Action item :: Which lines of the data below contain "inputs"? Please show them all.
--------------------------------------------------
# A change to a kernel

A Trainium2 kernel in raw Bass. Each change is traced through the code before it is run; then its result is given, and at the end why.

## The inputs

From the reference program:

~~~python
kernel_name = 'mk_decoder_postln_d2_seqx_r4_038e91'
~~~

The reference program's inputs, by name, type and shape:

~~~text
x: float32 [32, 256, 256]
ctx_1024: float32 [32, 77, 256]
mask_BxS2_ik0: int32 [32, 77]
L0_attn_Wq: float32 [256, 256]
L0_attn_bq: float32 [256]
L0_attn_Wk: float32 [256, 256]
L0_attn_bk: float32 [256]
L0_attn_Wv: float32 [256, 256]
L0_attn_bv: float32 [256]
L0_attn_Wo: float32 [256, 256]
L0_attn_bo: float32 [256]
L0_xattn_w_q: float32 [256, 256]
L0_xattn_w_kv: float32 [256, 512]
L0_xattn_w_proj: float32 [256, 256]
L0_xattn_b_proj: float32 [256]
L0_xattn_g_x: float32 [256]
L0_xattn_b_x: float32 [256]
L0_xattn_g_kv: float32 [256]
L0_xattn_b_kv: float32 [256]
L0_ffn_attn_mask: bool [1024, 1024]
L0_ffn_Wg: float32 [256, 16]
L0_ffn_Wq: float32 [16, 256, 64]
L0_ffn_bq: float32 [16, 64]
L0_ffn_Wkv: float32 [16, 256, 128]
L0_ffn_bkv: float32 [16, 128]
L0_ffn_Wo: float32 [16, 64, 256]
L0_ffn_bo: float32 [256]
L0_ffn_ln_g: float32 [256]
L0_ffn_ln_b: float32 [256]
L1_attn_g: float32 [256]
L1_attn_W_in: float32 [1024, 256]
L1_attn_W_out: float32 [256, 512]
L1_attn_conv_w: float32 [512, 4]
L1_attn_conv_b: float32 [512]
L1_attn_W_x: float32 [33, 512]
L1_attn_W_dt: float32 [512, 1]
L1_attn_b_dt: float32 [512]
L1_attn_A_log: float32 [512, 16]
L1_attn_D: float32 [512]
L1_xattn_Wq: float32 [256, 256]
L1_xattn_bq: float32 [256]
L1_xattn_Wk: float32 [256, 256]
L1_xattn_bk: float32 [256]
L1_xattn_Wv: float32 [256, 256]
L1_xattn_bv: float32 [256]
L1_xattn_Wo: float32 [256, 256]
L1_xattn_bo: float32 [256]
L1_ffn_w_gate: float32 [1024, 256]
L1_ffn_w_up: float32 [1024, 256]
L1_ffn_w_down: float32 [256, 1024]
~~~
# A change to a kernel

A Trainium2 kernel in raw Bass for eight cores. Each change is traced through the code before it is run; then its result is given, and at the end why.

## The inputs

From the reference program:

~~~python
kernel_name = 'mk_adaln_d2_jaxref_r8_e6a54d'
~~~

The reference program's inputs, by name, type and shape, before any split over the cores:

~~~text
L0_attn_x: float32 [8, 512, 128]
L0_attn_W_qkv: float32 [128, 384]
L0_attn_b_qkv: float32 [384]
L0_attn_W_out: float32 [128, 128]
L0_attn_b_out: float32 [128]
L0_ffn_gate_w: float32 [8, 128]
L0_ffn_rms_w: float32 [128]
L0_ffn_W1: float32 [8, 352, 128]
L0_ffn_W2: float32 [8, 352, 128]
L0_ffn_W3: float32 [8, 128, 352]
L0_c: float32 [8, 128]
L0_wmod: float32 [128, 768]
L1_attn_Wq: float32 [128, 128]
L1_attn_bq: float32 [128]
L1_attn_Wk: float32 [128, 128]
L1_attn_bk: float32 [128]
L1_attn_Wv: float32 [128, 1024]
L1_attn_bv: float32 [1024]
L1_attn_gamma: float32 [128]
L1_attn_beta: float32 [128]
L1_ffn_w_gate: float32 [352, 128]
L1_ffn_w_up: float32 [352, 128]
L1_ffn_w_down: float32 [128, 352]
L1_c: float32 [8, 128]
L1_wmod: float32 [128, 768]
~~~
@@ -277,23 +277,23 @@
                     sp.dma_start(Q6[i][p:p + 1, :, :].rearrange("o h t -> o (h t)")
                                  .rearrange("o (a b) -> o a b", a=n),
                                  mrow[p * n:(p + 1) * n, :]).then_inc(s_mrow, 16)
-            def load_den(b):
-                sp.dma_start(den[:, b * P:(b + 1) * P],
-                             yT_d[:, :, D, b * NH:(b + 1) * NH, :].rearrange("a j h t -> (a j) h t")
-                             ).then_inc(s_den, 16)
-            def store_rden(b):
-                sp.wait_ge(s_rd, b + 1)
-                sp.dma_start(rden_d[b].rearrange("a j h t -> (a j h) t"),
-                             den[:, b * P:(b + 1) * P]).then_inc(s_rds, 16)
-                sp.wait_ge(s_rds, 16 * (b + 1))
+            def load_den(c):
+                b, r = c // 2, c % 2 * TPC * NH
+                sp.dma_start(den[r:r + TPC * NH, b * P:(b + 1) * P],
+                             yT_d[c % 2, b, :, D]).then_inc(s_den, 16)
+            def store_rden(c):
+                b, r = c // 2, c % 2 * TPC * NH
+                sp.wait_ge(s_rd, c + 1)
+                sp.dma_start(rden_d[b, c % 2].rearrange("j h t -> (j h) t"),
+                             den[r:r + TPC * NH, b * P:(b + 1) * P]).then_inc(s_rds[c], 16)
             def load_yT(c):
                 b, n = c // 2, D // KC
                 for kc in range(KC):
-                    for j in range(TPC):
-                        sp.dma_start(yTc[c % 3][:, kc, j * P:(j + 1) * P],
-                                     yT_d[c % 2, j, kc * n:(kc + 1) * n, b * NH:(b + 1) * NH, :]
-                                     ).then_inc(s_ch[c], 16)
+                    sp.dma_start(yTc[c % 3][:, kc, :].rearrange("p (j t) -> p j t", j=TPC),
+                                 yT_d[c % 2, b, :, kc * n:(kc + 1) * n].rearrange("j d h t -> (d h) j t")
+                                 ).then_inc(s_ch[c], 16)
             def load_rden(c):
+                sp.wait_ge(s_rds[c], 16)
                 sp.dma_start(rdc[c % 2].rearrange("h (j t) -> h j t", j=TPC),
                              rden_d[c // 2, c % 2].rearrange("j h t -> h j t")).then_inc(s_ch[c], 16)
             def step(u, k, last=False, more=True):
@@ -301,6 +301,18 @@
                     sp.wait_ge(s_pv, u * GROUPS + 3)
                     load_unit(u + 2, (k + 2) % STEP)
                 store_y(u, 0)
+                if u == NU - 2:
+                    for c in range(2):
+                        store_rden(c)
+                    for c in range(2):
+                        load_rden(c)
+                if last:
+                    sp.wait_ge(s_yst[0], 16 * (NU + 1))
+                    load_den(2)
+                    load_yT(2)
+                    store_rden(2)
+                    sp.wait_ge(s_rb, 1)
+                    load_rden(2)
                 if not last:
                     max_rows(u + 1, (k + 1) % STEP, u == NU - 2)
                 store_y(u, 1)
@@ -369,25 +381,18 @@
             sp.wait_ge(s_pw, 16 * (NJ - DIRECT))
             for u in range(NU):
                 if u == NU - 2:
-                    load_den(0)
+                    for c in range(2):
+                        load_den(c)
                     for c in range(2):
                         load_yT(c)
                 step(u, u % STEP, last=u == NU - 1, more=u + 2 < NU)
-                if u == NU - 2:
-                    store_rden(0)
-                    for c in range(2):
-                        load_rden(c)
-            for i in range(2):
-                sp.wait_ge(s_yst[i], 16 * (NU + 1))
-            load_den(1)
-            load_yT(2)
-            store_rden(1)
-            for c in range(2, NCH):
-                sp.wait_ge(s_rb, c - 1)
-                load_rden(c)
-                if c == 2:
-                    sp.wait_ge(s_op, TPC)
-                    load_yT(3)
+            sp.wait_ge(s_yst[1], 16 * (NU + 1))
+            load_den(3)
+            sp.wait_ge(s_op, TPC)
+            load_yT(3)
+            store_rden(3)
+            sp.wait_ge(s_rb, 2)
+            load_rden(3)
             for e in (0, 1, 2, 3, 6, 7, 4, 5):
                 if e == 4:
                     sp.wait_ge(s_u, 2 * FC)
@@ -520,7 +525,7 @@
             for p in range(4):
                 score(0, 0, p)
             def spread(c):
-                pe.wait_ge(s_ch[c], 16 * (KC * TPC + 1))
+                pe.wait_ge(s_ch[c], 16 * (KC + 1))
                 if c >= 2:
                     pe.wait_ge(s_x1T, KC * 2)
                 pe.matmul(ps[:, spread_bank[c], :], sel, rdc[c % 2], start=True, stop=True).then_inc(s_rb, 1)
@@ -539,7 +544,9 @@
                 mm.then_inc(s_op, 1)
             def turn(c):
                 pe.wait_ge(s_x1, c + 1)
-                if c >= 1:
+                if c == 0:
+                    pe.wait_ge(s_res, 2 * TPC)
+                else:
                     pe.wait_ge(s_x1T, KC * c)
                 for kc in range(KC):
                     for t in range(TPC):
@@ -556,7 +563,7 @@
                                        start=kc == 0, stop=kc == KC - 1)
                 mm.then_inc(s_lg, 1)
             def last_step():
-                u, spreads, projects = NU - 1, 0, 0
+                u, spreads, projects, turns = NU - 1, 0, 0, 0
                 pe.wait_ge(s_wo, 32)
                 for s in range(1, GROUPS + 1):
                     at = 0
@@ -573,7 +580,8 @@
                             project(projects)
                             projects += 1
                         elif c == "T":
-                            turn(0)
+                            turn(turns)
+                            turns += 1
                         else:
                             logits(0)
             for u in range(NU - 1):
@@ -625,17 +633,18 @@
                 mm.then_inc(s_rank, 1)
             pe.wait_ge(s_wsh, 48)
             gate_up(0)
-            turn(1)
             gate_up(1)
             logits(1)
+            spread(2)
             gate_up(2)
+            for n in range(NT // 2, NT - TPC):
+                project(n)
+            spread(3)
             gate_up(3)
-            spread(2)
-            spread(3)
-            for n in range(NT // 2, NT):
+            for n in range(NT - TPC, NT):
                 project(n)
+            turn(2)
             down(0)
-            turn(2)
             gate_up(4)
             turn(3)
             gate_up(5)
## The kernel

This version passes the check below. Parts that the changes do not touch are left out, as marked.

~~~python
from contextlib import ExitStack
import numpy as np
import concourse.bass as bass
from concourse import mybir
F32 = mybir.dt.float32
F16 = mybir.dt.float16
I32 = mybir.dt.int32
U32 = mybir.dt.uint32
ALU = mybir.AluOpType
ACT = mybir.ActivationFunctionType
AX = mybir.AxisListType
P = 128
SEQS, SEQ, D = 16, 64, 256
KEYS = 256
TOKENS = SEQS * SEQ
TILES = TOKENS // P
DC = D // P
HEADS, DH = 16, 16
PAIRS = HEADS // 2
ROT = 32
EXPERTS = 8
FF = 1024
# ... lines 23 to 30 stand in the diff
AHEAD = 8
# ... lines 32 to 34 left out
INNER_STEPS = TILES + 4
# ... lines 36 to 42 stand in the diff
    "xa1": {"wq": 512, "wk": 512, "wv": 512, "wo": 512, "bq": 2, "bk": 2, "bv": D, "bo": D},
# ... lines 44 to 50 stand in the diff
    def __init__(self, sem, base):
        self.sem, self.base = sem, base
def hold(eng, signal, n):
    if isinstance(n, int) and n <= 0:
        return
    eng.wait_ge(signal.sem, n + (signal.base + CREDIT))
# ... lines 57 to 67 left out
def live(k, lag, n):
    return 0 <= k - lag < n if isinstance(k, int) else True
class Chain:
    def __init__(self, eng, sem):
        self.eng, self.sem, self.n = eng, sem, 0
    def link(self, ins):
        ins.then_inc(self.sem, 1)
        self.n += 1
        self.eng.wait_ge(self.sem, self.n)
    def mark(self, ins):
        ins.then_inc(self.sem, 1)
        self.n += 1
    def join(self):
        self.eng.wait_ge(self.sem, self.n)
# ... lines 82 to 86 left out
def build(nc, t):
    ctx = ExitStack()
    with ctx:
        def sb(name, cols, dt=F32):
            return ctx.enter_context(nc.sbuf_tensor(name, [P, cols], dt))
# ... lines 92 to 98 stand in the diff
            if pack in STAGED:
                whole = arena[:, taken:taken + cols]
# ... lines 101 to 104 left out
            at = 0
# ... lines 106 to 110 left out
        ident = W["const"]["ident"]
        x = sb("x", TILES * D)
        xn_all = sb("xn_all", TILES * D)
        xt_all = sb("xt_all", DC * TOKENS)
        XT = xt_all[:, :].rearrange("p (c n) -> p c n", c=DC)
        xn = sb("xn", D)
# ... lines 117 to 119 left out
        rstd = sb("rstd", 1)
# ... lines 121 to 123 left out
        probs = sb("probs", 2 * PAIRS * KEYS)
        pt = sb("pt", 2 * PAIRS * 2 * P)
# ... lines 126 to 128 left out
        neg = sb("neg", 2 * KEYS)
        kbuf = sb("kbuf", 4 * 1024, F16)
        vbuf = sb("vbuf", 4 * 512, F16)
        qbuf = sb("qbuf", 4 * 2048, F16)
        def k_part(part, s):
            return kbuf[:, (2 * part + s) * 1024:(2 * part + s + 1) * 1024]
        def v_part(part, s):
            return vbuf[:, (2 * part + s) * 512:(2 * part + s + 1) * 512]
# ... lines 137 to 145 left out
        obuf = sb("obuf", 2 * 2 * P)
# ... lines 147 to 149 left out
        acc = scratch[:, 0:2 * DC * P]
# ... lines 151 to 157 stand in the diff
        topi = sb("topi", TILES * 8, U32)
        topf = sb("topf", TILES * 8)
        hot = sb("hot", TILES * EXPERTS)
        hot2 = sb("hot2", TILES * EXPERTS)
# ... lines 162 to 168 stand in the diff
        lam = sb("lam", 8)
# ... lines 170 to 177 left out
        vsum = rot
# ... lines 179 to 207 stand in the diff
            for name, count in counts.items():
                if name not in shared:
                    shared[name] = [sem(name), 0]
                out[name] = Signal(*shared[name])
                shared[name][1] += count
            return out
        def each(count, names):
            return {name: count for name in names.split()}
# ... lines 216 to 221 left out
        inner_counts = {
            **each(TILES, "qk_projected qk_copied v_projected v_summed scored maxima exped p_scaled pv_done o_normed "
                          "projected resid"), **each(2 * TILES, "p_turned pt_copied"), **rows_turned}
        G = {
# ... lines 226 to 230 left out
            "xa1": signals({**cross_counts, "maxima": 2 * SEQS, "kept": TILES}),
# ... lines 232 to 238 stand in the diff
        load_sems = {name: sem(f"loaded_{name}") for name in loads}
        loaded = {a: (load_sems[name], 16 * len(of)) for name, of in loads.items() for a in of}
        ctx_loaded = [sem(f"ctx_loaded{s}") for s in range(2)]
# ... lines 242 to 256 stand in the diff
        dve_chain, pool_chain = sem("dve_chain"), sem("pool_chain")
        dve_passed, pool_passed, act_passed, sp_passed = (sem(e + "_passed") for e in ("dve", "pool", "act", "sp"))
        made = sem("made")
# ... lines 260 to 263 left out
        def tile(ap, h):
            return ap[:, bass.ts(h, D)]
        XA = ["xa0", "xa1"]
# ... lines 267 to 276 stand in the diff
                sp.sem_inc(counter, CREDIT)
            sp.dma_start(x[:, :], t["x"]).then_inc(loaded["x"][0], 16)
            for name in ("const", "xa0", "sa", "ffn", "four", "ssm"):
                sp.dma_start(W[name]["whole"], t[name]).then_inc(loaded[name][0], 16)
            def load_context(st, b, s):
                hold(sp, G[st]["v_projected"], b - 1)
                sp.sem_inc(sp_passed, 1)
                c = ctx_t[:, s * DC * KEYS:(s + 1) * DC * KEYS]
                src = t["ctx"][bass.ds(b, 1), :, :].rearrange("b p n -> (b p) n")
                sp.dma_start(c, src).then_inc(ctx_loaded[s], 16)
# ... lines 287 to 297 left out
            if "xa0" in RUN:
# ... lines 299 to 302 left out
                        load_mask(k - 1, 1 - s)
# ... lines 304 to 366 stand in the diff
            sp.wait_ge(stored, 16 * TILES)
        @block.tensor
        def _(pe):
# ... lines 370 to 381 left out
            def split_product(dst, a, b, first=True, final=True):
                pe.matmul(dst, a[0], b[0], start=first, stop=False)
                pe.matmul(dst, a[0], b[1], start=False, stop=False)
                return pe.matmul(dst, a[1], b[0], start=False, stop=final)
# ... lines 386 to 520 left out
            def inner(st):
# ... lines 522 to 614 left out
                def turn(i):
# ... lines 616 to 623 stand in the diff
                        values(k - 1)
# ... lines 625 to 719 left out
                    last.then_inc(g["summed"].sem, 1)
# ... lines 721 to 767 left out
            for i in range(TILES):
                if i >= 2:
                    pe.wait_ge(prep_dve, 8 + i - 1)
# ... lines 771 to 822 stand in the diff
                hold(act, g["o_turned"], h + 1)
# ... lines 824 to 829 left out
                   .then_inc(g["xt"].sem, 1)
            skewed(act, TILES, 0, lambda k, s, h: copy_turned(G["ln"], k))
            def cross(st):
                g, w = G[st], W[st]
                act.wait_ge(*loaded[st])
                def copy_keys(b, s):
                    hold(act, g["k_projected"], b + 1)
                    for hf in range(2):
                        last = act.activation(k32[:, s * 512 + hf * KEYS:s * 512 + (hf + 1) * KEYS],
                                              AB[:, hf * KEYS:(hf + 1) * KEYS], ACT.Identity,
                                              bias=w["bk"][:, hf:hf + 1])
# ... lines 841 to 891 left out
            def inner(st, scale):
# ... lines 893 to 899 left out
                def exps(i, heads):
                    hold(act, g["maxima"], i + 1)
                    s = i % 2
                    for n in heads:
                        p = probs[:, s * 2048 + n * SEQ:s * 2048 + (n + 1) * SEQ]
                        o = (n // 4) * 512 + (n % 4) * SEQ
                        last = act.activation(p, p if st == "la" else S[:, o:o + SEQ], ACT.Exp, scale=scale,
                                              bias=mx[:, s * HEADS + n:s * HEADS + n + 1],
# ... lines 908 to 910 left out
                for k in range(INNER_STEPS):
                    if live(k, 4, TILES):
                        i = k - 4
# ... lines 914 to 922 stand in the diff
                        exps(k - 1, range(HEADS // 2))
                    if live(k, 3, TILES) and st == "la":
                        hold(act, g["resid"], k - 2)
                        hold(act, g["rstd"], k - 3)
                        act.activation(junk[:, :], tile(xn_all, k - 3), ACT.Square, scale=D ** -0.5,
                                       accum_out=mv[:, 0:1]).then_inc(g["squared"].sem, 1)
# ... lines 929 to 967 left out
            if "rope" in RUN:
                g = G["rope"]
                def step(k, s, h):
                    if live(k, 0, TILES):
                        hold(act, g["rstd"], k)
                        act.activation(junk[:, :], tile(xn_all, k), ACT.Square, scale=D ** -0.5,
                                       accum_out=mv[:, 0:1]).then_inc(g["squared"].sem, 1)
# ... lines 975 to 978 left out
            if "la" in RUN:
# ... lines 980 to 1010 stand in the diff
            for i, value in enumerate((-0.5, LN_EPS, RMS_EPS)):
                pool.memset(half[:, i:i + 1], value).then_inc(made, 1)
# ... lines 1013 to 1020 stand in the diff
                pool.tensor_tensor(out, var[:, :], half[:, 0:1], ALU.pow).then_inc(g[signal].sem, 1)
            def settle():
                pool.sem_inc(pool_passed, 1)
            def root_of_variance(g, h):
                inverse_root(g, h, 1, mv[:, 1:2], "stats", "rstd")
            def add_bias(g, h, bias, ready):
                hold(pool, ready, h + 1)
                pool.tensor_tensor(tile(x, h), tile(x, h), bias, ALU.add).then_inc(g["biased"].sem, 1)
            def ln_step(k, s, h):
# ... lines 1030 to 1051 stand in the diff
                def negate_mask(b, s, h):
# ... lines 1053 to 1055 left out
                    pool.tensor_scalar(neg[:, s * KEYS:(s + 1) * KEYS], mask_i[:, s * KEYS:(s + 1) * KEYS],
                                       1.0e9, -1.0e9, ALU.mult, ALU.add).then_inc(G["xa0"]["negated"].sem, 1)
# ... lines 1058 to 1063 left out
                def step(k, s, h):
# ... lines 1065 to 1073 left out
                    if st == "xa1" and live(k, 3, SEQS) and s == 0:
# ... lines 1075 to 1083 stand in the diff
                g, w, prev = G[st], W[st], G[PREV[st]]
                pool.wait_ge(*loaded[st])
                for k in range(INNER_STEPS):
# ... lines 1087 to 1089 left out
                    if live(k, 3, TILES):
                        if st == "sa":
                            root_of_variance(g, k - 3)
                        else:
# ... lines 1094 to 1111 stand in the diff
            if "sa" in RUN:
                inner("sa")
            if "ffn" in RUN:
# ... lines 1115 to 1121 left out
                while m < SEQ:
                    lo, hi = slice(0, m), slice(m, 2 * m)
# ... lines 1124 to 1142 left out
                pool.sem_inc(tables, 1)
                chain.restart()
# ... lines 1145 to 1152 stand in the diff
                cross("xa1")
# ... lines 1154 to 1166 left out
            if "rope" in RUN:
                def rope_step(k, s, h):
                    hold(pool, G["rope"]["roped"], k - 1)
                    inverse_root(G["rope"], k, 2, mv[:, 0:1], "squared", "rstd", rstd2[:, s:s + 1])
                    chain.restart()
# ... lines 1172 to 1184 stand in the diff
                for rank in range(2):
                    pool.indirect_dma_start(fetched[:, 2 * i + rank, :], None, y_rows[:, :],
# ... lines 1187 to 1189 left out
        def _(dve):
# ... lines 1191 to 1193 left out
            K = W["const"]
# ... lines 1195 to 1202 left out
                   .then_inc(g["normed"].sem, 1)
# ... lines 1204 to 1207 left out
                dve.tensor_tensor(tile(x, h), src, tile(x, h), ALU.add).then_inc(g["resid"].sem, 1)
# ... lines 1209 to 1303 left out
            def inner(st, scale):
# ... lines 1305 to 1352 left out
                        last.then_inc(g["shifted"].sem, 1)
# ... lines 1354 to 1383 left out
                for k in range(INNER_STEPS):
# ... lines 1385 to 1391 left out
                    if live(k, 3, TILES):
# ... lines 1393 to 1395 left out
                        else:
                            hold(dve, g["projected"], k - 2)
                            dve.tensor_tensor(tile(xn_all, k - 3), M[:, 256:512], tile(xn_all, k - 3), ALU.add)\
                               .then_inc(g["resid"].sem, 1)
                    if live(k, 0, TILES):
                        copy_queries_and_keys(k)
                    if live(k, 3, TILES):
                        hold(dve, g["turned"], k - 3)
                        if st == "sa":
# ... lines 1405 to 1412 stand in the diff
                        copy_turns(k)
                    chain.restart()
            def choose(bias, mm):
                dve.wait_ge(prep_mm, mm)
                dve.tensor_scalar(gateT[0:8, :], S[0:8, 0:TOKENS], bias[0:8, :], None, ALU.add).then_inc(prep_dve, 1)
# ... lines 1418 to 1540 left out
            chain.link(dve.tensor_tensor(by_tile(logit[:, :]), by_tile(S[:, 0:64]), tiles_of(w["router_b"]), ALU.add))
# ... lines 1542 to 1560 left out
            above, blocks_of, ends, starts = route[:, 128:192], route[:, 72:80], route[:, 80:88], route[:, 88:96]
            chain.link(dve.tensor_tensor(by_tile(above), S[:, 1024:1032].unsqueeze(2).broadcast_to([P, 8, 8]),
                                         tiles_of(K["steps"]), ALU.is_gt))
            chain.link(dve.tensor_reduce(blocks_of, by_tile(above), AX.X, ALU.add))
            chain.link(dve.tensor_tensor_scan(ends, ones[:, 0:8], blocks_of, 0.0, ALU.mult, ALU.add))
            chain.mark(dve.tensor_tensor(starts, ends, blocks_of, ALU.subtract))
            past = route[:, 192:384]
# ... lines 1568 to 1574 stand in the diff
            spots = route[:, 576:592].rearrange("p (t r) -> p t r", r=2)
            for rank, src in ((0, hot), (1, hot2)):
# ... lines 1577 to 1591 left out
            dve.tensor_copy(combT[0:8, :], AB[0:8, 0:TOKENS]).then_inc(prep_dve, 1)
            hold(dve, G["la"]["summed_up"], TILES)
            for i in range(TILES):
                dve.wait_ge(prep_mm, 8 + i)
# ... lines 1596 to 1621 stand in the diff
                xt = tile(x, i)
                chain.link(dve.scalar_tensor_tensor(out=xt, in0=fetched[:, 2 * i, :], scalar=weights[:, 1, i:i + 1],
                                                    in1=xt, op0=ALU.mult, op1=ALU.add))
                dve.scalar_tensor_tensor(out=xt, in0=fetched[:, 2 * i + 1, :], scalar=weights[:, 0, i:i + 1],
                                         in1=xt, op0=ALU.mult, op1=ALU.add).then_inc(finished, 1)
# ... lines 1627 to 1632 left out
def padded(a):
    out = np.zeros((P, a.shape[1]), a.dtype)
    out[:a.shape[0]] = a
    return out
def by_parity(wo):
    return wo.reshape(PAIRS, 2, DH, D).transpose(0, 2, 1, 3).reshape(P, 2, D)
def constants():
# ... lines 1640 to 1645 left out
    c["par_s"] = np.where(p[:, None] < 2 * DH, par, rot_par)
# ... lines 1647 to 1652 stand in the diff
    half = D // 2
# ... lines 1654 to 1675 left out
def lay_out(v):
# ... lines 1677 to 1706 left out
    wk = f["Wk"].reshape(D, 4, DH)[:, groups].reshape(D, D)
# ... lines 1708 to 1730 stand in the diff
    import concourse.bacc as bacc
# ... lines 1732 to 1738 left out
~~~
--------------------------------------------------
Exercise solution ::
## The inputs
The reference program's inputs, by name, type and shape:
## The inputs
The reference program's inputs, by name, type and shape, before any split over the cores:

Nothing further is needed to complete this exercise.